Since the log format is detected at startup (I think?), you have to restart once there are matching lines etc which could be a few minutes into your workflow, even though you know right from the start that the file is always going to end up with the majority of lines being in a particular format eventually.

To illustrate via the case I had today, there was an issue that I'd been matching part of the line as [123] without realising that e.g. [ 1] was also possible in UE4's log output (ie d+ instead of [0-9 ]+), especially first thing after booting up the editor. That's a super trivial regex blunder and I did end up fixing it after realising the issue, but I would have preferred not to have spent 30 mins or so distracted from more important tasks by such things and would have preferred to just override the autodetection and leave the "bad" lines unformatted etc.

(Apologies if my tone comes across as being demanding, I really appreciate the work done on lnav! Even though I've only been using it for a week or so, I find it really useful. Hope this kind of feedback is helpful in understanding why such a "log format override" feature would be preferable in certain situations.)

piotr-dobrogost commented 2 years ago

Just thinking out loud. For the purpose of proper placement of such non-matched log lines among matched ones they could get the timestamp of the last seen matched line or some special timestamp START_OF_UNIVERSE if the there were no matched lines before (the case where the log starts with non-matched lines).

tstack commented 2 years ago

Since the log format is detected at startup (I think?), you have to restart once there are matching lines etc which could be a few minutes into your workflow, even though you know right from the start that the file is always going to end up with the majority of lines being in a particular format eventually.

The format is detected as lines are read from the file. As new lines are added, they will be tested against the formats until a match is found or the limit (15,000 lines in recent versions) is reached. So, you shouldn't have to do a restart. I tried this out and it seems to work, so I'm not sure what is going on in your case. (There was a bit of a bug where lnav was not automatically switching from the TEXT view to the LOG view when the format was detected. I've fixed that in the top-of-tree, but you still could press q to pop the TEXT view and go back to the LOG view manually.)
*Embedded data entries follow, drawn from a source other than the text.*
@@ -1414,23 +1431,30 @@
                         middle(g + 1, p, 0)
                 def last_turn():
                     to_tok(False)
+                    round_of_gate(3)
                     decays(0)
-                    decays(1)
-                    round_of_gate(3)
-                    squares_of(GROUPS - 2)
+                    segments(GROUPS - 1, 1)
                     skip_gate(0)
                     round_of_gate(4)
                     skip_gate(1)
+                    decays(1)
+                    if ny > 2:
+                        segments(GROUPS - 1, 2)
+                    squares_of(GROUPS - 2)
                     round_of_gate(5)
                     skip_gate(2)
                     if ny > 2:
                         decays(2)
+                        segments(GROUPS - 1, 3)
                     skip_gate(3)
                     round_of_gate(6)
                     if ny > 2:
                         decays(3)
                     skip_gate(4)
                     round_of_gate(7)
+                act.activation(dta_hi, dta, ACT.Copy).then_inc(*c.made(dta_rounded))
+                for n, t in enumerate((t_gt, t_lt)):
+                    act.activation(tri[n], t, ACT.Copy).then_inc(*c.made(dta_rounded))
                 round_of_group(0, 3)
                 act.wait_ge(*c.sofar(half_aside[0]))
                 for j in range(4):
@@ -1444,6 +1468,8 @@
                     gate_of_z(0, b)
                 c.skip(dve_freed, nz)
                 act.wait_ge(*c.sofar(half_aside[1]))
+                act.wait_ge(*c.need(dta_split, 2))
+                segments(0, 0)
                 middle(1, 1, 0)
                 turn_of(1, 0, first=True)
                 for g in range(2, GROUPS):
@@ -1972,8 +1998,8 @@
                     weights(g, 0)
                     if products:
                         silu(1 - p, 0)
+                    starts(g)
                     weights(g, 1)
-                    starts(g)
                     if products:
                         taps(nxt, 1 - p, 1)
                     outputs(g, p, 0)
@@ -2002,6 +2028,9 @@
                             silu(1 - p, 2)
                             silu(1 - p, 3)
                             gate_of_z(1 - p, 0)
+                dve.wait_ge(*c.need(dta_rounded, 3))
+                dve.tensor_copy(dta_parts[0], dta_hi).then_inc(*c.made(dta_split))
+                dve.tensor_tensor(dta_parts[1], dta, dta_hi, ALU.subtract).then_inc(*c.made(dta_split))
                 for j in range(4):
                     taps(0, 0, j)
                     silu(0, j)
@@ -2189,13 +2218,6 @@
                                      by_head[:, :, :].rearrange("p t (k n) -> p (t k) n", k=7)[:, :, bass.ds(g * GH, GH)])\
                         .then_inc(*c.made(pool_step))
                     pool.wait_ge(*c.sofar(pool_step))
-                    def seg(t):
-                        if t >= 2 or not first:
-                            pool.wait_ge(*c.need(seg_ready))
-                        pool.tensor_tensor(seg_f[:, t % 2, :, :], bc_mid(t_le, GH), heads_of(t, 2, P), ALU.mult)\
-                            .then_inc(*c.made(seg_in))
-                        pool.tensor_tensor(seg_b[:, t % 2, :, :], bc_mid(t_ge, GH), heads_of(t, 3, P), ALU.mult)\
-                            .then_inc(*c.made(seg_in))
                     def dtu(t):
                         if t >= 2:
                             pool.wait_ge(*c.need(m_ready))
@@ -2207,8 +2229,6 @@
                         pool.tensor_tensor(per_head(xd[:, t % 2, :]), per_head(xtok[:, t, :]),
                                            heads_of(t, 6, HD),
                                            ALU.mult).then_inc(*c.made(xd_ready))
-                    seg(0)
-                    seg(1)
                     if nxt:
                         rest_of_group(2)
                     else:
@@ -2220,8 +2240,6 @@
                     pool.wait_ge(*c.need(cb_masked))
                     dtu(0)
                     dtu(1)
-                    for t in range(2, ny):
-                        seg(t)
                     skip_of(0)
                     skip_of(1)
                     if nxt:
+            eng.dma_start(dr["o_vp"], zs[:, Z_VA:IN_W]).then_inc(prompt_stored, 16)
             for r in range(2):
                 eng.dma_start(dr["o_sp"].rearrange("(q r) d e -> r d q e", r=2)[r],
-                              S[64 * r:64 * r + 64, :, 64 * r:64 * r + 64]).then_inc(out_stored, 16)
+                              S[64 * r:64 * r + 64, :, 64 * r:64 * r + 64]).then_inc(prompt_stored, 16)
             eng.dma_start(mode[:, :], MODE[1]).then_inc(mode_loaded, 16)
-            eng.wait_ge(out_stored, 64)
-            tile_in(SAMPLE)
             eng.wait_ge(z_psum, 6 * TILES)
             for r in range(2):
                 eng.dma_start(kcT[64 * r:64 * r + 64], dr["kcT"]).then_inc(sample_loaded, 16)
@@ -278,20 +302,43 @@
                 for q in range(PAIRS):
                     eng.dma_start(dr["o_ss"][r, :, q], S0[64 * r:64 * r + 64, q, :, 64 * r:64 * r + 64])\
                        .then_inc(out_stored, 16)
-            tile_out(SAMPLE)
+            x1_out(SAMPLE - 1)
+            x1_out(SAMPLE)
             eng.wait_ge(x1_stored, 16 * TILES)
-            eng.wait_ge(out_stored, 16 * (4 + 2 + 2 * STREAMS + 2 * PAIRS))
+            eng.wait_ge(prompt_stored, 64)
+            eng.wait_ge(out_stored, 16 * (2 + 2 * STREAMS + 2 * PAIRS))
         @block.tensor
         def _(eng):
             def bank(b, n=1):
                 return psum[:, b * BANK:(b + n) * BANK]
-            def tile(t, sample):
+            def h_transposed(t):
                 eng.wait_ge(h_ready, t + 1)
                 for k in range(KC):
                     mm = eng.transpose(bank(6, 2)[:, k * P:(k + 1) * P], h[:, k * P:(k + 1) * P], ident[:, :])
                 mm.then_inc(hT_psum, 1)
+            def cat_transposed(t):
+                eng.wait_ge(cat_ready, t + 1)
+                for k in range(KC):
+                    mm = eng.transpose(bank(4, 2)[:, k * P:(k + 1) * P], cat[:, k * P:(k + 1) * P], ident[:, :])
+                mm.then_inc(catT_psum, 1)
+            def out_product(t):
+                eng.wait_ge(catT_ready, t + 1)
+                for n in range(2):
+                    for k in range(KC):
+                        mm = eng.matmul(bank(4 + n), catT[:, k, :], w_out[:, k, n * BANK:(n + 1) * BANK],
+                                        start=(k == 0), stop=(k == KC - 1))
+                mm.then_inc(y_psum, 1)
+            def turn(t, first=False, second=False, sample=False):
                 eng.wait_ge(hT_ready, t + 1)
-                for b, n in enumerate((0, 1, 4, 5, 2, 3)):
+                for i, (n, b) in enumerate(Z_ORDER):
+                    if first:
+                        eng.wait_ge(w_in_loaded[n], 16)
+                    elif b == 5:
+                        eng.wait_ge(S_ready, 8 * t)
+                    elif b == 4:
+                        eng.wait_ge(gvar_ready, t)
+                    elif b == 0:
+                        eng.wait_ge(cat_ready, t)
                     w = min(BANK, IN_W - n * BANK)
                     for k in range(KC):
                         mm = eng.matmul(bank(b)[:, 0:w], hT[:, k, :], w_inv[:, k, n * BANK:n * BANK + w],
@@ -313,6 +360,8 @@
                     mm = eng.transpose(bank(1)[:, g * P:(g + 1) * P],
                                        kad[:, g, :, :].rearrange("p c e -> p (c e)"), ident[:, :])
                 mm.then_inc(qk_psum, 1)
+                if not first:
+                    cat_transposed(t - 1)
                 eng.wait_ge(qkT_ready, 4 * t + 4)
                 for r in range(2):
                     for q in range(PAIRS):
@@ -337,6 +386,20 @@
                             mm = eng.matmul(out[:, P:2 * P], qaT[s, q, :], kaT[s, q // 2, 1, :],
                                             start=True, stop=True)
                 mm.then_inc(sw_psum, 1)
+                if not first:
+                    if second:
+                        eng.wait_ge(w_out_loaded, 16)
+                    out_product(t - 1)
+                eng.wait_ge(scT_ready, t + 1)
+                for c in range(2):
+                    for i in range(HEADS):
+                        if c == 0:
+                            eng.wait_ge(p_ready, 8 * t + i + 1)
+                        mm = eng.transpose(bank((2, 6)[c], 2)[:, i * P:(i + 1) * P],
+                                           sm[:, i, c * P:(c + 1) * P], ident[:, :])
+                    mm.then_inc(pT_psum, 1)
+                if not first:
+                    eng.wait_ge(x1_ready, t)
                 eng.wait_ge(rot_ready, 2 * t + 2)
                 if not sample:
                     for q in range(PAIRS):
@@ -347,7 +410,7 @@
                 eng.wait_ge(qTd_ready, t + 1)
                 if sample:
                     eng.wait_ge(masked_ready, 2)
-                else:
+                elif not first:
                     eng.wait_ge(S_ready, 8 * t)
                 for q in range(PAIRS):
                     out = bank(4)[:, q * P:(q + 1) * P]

Here's a capture where I'm appending some text to a file and then when I append a log message it switches to the LOG view:

2022-04-04 23 23 59

If your log is not being recognized until after a restart, then that seems like a bug. If you can replicate it, you can capture a debug log (pass -d /path/to/log on the command line) and I might be able to figure out what is happening.

Furthermore, I'd expect to be able to force lnav not to load a particular file in "text" mode when I want to set it to view multiple log files "intertwined".

I'm not sure how this intertwining would work without the lines having timestamps. If you mean having lines mixed together as they are read from the file, I'm not fond of that since it's not reproducible when you exit and restart since the lines would no longer be mixed.

For the purpose of proper placement of such non-matched log lines among matched ones they could get the timestamp of the last seen matched line

Yes, that is how things work already. Unrecognized lines are treated as a continuation of the previously recognized line.

or some special timestamp START_OF_UNIVERSE if the there were no matched lines before (the case where the log starts with non-matched lines).

Lines without timestamps at the start of a log are treated as messages with timestamps that are the same as the first recognized line.

tstack commented 2 years ago

I suppose one improvement would be to print out a link to something like regex101.com to help streamline the debugging process.

I have pushed an integration with regex101.com to the top of the tree and made a small writeup here:

https://lnav.org/2022/05/01/regex101-integration.html

I realize this isn't quite what y'all are asking for, but I'm hoping it can improve things anyhow.